I growled in contentment; it alleviated most of the annoyance, and he was comfy.

Still, I would have preferred we move only at night, but the Scourge couldn't be left to fester. It wasn't a unique sentiment; Shandris Feathermoon had the same concern atop her hippogriff to my left.

We weren't just the three of us; that would do exceptionally poorly against a rather big unknown that could be a trap.

Vague, I remembered what the quilboars could become, and we wouldn't be caught off guard.

And it was a respectable force with fifty druids in flight, capable form, and the quadruple of that in a bit of everything from sentinels to shamans on hippogriffs.

And the laters weren't taurens or furbolgs.

The poor eagle-headed pegasus wouldn't be able to carry them unless they were females of particularly small build for any substantial length of time, which was precisely what was done here. This trip was a test of endurance.

It was a small army, and I would have preferred a larger force.

Still, it was the best we could do without drawing too much attention as we passed by. Truth be told, we would gather an answer from the Horde in some form, regardless.

The Barrens were a zone of war.
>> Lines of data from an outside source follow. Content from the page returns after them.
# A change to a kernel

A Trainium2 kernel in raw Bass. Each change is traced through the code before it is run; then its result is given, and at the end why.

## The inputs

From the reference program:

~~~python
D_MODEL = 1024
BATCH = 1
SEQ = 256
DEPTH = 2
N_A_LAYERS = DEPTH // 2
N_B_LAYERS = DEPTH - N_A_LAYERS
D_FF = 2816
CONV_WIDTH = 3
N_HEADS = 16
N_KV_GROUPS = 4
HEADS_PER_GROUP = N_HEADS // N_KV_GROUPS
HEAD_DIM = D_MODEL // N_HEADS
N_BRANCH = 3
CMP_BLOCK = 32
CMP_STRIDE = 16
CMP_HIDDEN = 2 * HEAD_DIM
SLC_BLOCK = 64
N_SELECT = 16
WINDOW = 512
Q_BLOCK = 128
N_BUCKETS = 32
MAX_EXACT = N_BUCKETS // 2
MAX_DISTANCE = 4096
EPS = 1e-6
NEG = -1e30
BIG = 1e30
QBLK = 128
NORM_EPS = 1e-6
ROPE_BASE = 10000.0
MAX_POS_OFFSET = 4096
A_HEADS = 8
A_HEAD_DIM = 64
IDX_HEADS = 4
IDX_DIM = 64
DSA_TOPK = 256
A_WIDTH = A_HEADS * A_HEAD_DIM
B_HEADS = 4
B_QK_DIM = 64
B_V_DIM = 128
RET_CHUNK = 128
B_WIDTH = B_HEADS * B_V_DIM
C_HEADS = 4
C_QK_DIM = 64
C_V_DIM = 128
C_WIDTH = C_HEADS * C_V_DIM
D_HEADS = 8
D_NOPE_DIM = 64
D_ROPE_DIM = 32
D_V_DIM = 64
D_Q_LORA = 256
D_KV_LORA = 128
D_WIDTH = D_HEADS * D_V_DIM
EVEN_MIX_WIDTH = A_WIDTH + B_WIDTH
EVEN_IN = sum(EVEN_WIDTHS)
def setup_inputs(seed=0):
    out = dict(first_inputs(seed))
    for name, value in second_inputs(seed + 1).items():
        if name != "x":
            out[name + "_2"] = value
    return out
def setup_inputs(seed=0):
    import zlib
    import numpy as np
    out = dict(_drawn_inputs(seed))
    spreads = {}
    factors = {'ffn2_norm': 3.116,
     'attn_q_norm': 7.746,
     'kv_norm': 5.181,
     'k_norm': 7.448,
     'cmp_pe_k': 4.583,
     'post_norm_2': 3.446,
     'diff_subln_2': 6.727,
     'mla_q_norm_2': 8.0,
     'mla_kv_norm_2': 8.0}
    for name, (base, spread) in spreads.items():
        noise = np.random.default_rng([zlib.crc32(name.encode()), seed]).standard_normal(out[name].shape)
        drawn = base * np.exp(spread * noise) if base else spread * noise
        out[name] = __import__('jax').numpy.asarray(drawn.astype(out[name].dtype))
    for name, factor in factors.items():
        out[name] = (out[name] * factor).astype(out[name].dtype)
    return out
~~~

And even if my focus in the past years had been on other things, I knew the general idea, more so as recently, as I had to learn.

The Wild highly contested it through the Grimtotem tribe, Wild allied taurens, against the Horde, and whatever other population, such as centaurs, and why we were here, the quilboars. Even if the Wild didn't attack the latter.

And while the war was centered on pushing back the centaurs, and annihilating anything Legion and Scourge-related. It wasn't limited to that.

Much of the efforts were concentrated on the taurens' goal to retake Mulgor, both the ones of the Wild and Horde.

Unsurprisingly, it was going well with Thunder Bluff as the neutral capital city for the taurens was taking shape.

The Horde targeted quilboars with the same violence as the centaurs though.

This situation wasn't as black and white; they were prickly literally and figuratively, but there was more to it.

The Wild's budding web of intelligence had remarked this much. This conflict initially started because of the quilboars' aggressiveness.

Our web was extensive, and with the Wild Hunt taking shape, it would only expand and become more effective.

Nobody would suspect a tree, bird, or rat spying on them. And with kobolds, there could be more than the large kind for both.

Magatha's briefing from all those sources painted a good enough picture.

The quilboars reacted like this to a rightfully perceived invader, and the Horde just escalated; after all… diplomacy was delicate to handle with the boar people.

They tried with multiple tribes, but each attempt ended with dead or gravely wounded diplomats or with the tribe reduced to a bloody, scorching shambles.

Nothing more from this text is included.